Question

Find angular momentum of the rolling body about point P shown in figure, at time t = 2 s in each of the following cases

• A. Rolling body is a sphere.
• B. Rolling body is a cylinder.
• C. Friction is sufficient to support rolling.
• D. Friction is insufficient, hence slipping is taking place.

Answer 1

A. Rolling body is a sphere: $L_P(2) = \frac{4}{7}MR g \sin\theta$ B. Rolling body is a cylinder: $L_P(2) = \frac{2}{3}MR g \sin\theta$ C. Friction is sufficient to support rolling: $L_P(2) = \frac{2cMR g \sin\theta}{1+c}$, where $I_{CM} = cMR^2$. D. Friction is insufficient, hence slipping is taking place: $L_P(2) = 2\mu_k MR g \cos\theta$

Answer 2

The angular momentum about point P is given by $\vec{L}_P = \vec{r}_{CM/P} \times M\vec{v}_{CM} + I_{CM}\vec{\omega}$. Since $\vec{r}_{CM/P}$ and $\vec{v}_{CM}$ are collinear, the first term is zero, so $\vec{L}_P = I_{CM}\vec{\omega}$.

For rolling without slipping (Cases A, B, C), the acceleration is $a = \frac{g \sin\theta}{1 + I_{CM}/(MR^2)}$ and angular acceleration is $\alpha = a/R$. The angular velocity at $t=2$ s is $\omega(2) = \alpha \times 2$.

Case A (Sphere): $I_{CM} = \frac{2}{5}MR^2$. $a = \frac{5}{7}g \sin\theta$. $\alpha = \frac{5g \sin\theta}{7R}$. $\omega(2) = \frac{10g \sin\theta}{7R}$. $L_P(2) = \frac{2}{5}MR^2 \times \frac{10g \sin\theta}{7R} = \frac{4}{7}MR g \sin\theta$.

Case B (Cylinder): $I_{CM} = \frac{1}{2}MR^2$. $a = \frac{2}{3}g \sin\theta$. $\alpha = \frac{2g \sin\theta}{3R}$. $\omega(2) = \frac{4g \sin\theta}{3R}$. $L_P(2) = \frac{1}{2}MR^2 \times \frac{4g \sin\theta}{3R} = \frac{2}{3}MR g \sin\theta$.

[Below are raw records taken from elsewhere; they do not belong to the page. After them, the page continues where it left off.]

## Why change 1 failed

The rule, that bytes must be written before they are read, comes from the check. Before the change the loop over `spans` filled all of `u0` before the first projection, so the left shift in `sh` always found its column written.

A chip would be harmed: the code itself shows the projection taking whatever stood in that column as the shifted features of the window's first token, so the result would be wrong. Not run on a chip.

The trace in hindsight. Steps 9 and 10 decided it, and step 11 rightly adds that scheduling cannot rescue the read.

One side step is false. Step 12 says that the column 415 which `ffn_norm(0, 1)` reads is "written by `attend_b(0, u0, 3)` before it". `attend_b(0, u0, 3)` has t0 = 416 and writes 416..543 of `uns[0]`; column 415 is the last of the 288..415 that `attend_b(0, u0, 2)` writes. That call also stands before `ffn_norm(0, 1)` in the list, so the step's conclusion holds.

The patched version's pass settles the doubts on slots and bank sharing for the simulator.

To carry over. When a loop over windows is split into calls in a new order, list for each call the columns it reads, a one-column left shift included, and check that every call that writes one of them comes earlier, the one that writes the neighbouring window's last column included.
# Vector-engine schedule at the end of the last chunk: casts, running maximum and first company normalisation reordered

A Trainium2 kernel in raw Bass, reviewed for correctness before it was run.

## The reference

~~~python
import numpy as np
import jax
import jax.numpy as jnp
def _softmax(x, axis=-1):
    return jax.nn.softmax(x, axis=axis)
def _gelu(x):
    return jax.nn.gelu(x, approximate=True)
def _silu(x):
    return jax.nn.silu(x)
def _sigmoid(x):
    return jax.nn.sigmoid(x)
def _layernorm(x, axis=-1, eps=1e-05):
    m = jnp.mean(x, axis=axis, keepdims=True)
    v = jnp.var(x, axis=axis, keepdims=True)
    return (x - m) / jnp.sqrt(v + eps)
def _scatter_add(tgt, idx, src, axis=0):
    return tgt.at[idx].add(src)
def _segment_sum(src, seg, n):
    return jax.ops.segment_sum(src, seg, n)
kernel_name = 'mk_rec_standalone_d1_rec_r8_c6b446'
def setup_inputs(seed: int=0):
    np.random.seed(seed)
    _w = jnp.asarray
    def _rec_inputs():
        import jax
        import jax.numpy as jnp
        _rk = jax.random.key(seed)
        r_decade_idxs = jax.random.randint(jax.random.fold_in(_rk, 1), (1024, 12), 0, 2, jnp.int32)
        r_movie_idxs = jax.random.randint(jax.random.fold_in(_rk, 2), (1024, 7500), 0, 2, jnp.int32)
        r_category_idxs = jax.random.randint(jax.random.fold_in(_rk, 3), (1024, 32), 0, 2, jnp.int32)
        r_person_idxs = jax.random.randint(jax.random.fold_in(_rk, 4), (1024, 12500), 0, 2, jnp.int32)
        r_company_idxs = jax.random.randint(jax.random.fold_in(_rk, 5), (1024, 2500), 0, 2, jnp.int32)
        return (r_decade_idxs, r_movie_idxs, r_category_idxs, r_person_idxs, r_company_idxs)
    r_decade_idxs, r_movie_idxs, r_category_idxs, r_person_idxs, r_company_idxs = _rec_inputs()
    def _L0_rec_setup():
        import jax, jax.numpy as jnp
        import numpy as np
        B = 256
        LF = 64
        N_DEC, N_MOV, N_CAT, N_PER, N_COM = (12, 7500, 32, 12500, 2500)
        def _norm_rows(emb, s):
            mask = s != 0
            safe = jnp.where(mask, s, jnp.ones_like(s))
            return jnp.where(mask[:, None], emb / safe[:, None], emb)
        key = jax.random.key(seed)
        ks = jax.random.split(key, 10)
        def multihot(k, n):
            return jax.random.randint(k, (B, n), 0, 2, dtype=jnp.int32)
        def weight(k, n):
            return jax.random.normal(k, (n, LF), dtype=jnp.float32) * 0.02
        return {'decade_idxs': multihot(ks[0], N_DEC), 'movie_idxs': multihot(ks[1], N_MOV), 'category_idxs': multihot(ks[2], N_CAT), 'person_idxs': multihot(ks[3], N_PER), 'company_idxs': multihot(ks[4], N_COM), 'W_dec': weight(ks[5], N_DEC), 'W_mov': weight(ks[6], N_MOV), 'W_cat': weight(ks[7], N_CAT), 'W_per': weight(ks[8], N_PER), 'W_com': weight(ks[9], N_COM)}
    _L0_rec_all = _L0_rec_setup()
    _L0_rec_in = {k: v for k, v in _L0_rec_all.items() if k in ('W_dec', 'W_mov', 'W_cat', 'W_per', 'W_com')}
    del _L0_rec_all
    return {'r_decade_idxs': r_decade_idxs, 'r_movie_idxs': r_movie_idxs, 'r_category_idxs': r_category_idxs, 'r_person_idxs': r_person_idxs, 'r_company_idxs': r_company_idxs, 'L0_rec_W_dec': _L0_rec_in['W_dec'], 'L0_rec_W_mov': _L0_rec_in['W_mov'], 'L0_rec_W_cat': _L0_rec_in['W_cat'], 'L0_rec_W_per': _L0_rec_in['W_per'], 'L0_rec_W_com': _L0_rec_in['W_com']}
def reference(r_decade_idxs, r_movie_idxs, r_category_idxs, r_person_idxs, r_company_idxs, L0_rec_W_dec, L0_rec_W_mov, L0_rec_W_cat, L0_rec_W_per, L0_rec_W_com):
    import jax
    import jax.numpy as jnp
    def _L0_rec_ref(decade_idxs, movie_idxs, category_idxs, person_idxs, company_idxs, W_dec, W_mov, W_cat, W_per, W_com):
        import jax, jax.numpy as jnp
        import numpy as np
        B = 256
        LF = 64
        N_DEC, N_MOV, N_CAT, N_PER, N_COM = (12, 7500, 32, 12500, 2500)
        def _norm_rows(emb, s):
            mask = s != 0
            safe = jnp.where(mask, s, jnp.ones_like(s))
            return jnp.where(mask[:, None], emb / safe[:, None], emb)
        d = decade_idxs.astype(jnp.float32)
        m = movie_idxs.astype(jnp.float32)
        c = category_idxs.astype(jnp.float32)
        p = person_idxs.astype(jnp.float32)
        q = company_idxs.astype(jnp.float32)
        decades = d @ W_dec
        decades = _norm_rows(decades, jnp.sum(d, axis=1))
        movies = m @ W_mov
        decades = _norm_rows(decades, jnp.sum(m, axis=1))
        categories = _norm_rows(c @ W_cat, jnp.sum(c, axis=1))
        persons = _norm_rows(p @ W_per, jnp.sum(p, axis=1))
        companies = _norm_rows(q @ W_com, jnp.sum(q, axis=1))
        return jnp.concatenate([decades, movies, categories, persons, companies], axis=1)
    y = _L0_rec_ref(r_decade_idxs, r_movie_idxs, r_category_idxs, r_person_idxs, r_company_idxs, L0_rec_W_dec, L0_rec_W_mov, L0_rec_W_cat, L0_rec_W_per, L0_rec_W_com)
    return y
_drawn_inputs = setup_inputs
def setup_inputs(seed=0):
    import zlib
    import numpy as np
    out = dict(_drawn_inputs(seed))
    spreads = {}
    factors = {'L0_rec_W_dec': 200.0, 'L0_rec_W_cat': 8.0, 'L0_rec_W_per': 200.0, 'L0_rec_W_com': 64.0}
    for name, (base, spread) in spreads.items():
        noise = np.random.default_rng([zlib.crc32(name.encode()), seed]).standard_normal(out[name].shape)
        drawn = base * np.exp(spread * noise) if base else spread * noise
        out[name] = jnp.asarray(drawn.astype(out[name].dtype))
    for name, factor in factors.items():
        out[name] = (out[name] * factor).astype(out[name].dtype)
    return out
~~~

Case C (Sufficient friction): $I_{CM} = cMR^2$. $a = \frac{g \sin\theta}{1+c}$. $\alpha = \frac{g \sin\theta}{(1+c)R}$. $\omega(2) = \frac{2g \sin\theta}{(1+c)R}$. $L_P(2) = cMR^2 \times \frac{2g \sin\theta}{(1+c)R} = \frac{2cMR g \sin\theta}{1+c}$.

Case D (Insufficient friction): Kinetic friction $f_k = \mu_k N = \mu_k Mg \cos\theta$. Linear acceleration $a = g \sin\theta - f_k/M = g \sin\theta - \mu_k g \cos\theta$. Angular acceleration $\alpha = \frac{f_k R}{I_{CM}} = \frac{\mu_k Mg \cos\theta R}{cMR^2} = \frac{\mu_k g \cos\theta}{cR}$. Angular velocity $\omega(2) = \alpha \times 2 = \frac{2\mu_k g \cos\theta}{cR}$. Angular momentum $L_P(2) = I_{CM}\omega(2) = cMR^2 \times \frac{2\mu_k g \cos\theta}{cR} = 2\mu_k MR g \cos\theta$.